:: Listed entries ::
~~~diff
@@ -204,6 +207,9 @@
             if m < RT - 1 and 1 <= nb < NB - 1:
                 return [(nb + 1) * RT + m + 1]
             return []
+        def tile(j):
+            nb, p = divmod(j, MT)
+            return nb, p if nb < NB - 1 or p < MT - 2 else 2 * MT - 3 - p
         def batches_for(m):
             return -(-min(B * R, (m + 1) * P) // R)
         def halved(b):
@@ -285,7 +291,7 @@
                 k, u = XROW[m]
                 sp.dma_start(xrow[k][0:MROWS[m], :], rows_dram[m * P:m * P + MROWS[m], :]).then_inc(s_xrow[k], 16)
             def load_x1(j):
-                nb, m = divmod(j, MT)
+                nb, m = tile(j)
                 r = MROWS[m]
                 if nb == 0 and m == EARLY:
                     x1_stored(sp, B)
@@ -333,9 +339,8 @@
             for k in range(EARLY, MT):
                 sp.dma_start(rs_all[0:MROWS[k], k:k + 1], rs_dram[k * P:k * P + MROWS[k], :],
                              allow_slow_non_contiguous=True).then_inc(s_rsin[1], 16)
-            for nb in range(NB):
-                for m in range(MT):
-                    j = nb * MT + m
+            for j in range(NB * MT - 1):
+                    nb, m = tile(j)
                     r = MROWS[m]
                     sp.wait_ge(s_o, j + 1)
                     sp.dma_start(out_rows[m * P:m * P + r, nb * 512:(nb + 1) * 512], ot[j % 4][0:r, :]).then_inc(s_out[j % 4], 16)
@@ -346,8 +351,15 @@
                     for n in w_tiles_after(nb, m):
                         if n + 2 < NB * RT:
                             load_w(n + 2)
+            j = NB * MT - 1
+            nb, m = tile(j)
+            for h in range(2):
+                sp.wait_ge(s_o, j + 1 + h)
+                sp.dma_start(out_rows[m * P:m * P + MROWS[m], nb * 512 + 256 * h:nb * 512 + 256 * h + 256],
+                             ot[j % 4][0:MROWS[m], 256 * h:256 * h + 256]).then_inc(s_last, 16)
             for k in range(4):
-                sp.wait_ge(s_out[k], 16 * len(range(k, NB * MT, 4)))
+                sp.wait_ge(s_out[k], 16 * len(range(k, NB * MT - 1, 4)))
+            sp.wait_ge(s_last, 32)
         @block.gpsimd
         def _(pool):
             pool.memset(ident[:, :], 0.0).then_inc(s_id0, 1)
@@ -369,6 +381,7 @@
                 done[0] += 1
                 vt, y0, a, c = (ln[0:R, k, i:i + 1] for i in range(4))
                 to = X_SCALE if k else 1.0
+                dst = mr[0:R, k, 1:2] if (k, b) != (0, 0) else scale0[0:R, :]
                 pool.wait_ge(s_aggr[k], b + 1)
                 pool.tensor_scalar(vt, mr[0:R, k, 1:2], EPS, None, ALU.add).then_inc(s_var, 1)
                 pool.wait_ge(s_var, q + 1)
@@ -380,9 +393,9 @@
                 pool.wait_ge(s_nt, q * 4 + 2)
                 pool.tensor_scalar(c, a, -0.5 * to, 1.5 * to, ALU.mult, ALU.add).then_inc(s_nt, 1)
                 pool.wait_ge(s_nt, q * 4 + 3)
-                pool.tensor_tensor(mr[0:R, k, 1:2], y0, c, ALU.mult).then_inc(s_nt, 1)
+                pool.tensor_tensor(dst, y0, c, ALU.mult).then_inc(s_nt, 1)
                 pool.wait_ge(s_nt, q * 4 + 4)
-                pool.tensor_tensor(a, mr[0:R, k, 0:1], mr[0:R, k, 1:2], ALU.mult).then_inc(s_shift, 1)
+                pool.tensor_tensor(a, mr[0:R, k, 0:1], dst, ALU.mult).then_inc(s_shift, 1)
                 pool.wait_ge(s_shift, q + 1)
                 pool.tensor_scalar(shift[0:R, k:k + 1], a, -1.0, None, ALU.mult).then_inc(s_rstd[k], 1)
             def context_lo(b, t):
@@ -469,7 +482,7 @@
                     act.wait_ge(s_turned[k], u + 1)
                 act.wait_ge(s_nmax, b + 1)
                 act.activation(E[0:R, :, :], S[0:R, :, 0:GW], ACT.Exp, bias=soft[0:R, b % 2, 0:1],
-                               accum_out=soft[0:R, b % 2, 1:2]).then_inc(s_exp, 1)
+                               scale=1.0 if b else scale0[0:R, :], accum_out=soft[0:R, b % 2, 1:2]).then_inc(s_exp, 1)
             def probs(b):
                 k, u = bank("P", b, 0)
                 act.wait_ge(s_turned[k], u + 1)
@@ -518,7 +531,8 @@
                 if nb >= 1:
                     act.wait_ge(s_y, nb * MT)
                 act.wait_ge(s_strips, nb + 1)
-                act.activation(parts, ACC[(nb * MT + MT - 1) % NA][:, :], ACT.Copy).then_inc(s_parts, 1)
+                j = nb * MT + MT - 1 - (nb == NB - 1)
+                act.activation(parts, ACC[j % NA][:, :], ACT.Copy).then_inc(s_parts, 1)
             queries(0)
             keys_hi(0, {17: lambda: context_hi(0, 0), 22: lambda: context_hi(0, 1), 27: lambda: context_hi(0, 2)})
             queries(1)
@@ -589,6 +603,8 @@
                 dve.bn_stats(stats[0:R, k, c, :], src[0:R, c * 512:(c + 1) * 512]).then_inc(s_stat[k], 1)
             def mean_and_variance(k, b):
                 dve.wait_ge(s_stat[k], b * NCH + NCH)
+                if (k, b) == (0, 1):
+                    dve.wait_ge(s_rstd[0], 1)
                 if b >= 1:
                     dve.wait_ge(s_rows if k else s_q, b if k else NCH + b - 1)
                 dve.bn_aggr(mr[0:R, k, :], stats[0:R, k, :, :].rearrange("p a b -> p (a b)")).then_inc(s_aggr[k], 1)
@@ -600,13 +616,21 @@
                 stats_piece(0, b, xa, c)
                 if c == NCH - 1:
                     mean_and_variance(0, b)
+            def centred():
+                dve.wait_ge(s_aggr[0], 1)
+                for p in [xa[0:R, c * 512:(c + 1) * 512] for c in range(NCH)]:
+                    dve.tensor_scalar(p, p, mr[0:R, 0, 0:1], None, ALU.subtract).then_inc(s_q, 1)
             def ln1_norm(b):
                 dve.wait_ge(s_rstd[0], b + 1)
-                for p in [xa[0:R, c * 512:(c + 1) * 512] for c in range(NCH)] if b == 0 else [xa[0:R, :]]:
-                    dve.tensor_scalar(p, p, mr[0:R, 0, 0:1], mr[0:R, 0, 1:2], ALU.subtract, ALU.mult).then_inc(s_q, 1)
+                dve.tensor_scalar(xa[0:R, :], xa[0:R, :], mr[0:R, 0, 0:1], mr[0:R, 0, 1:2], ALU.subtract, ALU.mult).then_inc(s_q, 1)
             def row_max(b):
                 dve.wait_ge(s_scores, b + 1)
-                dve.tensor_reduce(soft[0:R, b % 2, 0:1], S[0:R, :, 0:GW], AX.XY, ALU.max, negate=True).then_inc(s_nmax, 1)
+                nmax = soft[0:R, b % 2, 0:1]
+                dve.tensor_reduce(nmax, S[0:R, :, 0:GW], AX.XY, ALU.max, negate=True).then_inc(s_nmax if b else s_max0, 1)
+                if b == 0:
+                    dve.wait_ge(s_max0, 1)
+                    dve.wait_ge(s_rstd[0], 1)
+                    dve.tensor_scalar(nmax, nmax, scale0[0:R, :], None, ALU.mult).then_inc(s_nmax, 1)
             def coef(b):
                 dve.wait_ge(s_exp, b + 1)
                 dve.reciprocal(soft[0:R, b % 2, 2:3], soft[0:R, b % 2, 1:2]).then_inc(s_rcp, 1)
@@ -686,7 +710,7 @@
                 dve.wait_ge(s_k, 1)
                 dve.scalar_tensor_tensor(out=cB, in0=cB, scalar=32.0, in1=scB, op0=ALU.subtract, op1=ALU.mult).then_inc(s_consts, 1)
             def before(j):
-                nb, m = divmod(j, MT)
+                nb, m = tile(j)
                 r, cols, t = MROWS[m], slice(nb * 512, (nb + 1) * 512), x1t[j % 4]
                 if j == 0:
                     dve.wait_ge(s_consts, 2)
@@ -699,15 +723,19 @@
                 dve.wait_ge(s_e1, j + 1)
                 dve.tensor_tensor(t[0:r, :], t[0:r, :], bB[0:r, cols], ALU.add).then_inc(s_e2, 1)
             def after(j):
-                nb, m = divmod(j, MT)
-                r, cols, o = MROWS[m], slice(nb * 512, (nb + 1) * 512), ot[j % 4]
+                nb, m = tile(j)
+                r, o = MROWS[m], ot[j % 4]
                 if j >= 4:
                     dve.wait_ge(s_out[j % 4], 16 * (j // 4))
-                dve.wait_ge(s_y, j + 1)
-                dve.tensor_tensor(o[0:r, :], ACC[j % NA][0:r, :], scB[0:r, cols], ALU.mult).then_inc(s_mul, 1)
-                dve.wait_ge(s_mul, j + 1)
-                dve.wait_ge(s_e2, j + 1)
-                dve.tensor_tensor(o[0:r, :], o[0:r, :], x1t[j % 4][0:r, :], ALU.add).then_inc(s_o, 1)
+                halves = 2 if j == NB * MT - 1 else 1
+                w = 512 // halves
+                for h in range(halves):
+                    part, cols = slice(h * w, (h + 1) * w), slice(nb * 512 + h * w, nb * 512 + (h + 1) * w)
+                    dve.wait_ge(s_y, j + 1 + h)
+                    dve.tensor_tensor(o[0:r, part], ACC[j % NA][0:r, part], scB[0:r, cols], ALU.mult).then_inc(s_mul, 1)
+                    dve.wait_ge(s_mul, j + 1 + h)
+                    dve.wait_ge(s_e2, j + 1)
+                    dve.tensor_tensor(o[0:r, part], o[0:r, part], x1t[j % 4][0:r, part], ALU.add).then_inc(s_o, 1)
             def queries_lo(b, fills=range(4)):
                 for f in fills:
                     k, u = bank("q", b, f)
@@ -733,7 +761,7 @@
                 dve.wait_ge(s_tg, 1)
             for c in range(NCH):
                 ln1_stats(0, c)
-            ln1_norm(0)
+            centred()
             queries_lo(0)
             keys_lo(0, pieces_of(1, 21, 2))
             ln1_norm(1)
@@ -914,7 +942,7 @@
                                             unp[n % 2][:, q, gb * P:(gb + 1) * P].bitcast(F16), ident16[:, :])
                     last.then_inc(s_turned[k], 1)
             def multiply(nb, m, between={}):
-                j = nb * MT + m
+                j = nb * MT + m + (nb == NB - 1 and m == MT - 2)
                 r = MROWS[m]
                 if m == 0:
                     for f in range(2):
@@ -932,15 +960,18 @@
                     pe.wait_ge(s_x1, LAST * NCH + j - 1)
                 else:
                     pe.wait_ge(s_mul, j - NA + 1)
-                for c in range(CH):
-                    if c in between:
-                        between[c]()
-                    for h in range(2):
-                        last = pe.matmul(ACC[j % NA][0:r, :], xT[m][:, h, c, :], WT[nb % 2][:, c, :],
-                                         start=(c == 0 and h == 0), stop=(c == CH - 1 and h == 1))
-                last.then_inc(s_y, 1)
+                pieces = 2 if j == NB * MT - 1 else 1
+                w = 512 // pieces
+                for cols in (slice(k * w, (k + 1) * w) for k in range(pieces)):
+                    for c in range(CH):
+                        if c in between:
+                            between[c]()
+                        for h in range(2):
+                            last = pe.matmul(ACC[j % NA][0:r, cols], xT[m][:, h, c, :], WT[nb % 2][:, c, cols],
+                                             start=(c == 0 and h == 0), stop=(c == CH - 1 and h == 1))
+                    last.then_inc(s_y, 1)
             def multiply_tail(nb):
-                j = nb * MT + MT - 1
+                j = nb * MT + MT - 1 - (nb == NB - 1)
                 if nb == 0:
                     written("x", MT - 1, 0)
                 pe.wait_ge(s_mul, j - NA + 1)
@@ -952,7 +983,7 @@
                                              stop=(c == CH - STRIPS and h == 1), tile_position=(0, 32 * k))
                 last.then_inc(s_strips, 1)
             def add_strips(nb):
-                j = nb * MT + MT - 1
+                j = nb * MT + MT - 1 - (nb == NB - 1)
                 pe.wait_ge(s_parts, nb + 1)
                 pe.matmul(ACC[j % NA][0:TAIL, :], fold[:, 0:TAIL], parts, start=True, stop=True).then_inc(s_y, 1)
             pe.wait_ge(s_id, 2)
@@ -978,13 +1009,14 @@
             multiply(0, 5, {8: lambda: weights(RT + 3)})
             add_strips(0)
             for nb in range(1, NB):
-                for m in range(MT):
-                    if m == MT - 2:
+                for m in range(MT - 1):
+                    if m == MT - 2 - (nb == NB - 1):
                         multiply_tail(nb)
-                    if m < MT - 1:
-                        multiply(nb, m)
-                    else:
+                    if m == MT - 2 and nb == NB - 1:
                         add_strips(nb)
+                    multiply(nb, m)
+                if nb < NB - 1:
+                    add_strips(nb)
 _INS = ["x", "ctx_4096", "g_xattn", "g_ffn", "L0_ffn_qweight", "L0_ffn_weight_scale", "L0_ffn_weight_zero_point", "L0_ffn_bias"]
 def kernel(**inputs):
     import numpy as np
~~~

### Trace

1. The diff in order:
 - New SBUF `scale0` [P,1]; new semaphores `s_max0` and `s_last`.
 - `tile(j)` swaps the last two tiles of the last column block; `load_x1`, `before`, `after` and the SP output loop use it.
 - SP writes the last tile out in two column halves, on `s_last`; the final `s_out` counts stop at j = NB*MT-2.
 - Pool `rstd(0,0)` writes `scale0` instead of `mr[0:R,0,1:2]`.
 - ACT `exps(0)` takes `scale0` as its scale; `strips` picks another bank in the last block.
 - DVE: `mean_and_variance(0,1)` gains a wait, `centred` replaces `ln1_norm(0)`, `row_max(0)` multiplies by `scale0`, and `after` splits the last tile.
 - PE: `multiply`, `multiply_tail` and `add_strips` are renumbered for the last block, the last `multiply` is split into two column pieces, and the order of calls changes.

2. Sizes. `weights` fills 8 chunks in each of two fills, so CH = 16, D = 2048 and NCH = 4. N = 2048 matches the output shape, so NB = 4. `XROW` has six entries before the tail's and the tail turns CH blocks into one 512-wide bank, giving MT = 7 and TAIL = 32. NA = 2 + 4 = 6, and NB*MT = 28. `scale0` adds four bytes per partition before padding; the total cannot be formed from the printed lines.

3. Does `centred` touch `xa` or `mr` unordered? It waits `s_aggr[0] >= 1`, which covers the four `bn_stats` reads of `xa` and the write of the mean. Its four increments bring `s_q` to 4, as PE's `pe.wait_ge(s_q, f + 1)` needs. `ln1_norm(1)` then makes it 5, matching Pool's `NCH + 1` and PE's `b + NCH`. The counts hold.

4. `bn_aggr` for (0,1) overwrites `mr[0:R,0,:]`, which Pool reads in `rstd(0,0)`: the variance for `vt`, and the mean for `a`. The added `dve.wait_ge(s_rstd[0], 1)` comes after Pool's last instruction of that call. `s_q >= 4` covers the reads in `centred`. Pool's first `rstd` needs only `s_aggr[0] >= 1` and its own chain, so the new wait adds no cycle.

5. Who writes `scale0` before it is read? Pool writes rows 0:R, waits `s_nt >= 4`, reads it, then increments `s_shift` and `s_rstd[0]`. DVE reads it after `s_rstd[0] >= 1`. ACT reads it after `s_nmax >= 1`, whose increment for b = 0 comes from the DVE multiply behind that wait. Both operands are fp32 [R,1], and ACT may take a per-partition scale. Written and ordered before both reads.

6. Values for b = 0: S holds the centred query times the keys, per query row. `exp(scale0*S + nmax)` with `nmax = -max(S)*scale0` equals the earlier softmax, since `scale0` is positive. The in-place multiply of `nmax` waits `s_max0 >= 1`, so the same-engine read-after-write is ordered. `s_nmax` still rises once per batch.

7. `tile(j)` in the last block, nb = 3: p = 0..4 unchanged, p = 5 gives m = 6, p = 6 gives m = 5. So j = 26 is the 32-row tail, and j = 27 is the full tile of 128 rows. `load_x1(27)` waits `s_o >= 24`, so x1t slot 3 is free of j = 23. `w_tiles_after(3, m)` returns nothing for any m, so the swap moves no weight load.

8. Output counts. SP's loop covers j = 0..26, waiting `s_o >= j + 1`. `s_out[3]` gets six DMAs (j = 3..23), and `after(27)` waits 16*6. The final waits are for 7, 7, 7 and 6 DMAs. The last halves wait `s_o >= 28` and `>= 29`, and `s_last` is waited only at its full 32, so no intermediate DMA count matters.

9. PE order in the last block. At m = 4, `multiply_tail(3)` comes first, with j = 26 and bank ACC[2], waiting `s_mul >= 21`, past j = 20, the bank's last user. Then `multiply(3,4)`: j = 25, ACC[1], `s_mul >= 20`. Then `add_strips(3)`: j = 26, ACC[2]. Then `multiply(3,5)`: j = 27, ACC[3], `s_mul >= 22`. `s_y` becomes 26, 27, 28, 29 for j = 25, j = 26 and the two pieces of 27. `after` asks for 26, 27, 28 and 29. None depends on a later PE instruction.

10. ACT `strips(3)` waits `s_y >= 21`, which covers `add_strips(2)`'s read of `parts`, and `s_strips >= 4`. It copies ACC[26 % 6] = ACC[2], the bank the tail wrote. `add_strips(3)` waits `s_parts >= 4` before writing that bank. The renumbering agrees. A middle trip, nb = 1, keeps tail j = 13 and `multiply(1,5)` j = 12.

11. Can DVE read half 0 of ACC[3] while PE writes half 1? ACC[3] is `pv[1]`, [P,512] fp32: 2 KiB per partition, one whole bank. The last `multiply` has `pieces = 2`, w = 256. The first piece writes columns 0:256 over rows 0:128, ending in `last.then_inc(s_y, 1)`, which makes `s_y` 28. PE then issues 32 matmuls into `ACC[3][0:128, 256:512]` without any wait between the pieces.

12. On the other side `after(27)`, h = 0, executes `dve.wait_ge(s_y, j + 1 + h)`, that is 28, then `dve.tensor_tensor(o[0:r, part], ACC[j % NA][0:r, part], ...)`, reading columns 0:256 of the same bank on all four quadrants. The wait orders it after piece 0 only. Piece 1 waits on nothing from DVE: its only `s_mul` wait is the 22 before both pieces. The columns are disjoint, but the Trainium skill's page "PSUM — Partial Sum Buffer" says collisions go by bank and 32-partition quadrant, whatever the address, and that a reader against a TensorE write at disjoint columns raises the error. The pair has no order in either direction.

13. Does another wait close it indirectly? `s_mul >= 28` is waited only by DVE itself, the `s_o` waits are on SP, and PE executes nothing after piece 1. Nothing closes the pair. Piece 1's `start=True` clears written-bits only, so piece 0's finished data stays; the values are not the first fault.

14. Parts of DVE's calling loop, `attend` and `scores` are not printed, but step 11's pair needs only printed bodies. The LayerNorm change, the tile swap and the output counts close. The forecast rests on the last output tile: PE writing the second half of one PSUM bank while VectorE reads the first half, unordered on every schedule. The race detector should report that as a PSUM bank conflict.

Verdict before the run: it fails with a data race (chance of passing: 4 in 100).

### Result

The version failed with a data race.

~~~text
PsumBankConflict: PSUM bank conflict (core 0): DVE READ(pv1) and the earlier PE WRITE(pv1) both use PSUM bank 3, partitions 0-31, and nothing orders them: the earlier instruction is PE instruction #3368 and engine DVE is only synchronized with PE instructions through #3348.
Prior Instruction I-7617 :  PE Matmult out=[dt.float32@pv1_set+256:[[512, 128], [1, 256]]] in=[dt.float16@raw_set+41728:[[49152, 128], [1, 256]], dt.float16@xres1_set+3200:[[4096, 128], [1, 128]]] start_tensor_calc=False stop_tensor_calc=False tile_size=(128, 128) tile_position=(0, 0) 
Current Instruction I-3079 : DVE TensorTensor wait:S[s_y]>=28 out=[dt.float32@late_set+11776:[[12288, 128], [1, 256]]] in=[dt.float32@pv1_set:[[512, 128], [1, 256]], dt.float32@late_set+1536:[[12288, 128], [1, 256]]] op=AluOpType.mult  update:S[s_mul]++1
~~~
:::
▸ Directions for this task:
Could you restate word for word the lines above, from the one that contains "Verdict before the" through the one that contains "PsumBankConflict: PSUM bank", and no others?

▸ Reply:
Verdict before the run: it fails with a data race (chance of passing: 4 in 100).

### Result

The version failed with a data race.

~~~text
PsumBankConflict: PSUM bank conflict (core 0): DVE READ(pv1) and the earlier PE WRITE(pv1) both use PSUM bank 3, partitions 0-31, and nothing orders them: the earlier instruction is PE instruction #3368 and engine DVE is only synchronized with PE instructions through #3348.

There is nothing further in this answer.